[Collected data]
☆ ☆ ☆ ☆ ☆ ☆ ☆

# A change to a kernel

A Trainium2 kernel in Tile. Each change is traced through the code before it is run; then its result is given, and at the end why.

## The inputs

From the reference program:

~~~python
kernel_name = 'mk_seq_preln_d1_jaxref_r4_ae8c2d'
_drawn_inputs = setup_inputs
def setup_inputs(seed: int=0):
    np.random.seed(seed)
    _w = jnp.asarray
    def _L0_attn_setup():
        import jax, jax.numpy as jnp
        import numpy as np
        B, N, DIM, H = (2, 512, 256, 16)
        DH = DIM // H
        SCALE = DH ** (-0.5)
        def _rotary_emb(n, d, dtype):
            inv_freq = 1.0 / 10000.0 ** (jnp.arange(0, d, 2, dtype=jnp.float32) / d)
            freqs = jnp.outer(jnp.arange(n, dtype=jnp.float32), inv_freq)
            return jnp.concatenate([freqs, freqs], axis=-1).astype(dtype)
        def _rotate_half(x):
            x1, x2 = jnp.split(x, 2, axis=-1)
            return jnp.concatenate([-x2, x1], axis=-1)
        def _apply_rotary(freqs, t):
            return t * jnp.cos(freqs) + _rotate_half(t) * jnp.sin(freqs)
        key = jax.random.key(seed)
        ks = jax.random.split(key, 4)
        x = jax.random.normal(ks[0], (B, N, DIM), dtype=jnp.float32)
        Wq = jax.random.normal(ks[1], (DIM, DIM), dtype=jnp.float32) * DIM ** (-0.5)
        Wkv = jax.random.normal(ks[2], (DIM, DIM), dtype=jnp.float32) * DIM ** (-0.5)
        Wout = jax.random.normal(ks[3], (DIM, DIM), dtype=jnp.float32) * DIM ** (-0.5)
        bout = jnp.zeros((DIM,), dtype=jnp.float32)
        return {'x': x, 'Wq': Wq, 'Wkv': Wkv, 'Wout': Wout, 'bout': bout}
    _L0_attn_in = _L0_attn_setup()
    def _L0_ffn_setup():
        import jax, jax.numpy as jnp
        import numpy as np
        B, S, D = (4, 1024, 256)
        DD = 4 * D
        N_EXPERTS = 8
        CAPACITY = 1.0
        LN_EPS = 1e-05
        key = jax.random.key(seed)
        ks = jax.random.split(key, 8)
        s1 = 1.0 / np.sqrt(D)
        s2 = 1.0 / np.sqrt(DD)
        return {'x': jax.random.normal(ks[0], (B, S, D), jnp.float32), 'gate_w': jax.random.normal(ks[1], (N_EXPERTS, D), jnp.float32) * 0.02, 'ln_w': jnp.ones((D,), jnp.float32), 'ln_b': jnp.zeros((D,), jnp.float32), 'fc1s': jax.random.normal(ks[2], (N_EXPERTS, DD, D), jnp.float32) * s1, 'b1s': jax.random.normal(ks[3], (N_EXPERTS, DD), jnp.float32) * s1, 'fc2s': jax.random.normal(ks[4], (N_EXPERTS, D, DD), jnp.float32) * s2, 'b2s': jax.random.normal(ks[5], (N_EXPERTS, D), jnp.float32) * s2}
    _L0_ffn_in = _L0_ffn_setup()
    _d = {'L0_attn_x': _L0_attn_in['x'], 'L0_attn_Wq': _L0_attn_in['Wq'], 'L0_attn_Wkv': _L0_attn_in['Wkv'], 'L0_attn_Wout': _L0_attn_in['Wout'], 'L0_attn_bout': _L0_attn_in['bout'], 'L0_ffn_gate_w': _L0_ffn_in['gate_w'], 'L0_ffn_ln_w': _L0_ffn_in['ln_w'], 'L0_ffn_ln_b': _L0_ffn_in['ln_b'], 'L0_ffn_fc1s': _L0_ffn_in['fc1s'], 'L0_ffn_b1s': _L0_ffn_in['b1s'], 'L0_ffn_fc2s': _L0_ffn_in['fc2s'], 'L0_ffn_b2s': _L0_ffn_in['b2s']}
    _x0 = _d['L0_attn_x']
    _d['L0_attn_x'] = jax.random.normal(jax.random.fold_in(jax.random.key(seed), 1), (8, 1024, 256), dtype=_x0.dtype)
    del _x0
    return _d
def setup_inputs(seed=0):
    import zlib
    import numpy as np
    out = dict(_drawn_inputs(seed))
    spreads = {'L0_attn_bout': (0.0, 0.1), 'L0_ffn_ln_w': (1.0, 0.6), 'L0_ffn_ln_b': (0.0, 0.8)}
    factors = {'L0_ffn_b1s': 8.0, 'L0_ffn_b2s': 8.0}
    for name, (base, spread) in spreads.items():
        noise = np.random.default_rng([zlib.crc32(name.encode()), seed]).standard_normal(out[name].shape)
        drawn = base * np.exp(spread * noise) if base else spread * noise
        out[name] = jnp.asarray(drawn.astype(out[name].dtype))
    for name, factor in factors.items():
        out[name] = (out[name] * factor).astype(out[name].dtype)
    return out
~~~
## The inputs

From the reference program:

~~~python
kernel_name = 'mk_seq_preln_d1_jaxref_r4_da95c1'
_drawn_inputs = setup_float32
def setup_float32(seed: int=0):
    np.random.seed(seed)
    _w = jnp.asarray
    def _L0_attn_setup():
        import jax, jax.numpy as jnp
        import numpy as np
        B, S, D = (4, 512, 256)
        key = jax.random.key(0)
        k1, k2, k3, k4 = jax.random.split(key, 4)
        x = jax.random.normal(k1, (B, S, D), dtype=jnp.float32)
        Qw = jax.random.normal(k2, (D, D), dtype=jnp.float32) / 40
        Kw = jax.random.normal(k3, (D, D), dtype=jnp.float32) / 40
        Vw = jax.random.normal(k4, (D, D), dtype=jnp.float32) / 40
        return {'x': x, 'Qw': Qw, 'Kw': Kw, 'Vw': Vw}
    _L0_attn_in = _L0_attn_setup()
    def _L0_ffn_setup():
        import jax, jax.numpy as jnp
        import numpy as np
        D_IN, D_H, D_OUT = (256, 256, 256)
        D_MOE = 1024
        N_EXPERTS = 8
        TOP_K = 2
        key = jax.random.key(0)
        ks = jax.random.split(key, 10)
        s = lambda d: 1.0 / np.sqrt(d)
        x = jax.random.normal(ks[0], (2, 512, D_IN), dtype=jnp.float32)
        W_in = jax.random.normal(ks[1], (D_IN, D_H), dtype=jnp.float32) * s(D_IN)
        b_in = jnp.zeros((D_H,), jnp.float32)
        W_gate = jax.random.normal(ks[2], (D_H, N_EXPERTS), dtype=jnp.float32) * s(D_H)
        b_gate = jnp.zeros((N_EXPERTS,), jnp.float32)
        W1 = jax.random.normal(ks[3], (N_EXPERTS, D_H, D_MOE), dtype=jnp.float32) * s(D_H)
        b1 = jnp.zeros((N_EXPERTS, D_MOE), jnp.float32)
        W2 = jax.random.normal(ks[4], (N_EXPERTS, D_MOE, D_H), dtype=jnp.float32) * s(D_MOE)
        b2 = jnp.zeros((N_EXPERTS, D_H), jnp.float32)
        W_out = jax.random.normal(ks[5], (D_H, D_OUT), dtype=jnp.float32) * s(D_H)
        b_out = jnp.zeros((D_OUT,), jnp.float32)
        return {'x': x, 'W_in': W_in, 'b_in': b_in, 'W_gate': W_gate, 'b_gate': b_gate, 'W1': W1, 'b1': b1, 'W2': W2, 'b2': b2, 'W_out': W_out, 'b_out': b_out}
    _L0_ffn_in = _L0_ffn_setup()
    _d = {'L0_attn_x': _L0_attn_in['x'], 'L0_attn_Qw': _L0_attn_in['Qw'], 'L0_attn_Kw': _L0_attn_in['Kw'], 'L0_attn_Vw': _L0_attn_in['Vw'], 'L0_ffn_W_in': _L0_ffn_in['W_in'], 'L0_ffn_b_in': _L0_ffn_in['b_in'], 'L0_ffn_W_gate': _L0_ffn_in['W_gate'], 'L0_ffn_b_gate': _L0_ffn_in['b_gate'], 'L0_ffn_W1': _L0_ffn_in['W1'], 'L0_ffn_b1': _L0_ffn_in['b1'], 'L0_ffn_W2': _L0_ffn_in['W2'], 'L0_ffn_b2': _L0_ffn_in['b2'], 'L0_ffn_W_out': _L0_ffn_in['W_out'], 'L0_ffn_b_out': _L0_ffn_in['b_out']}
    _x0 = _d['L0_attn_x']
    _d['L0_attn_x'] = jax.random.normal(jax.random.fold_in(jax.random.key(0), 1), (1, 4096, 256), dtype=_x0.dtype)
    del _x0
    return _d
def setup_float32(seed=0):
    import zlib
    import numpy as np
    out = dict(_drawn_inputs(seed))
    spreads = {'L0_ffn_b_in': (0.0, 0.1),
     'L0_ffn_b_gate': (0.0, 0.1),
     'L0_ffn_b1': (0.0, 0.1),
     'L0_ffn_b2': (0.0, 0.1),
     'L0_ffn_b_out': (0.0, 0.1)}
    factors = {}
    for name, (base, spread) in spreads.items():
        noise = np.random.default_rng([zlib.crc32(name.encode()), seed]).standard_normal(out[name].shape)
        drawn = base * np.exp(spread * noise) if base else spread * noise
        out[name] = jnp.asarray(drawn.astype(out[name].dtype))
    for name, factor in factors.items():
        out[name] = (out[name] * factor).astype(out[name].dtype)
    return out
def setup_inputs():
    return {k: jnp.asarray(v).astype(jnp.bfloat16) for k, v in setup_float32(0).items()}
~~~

☆ ☆ ☆ ☆ ☆ ☆ ☆

_Required work_
Starting at the line that has "b_in = jnp.zeros((D_H,), jnp.float32)" in the records above, restate word for word every line until the one that has "b1 = jnp.zeros((N_EXPERTS, D_MOE), jnp.float32)", and include that one as well.

_Expected output_
        b_in = jnp.zeros((D_H,), jnp.float32)
        W_gate = jax.random.normal(ks[2], (D_H, N_EXPERTS), dtype=jnp.float32) * s(D_H)
        b_gate = jnp.zeros((N_EXPERTS,), jnp.float32)
        W1 = jax.random.normal(ks[3], (N_EXPERTS, D_H, D_MOE), dtype=jnp.float32) * s(D_H)
        b1 = jnp.zeros((N_EXPERTS, D_MOE), jnp.float32)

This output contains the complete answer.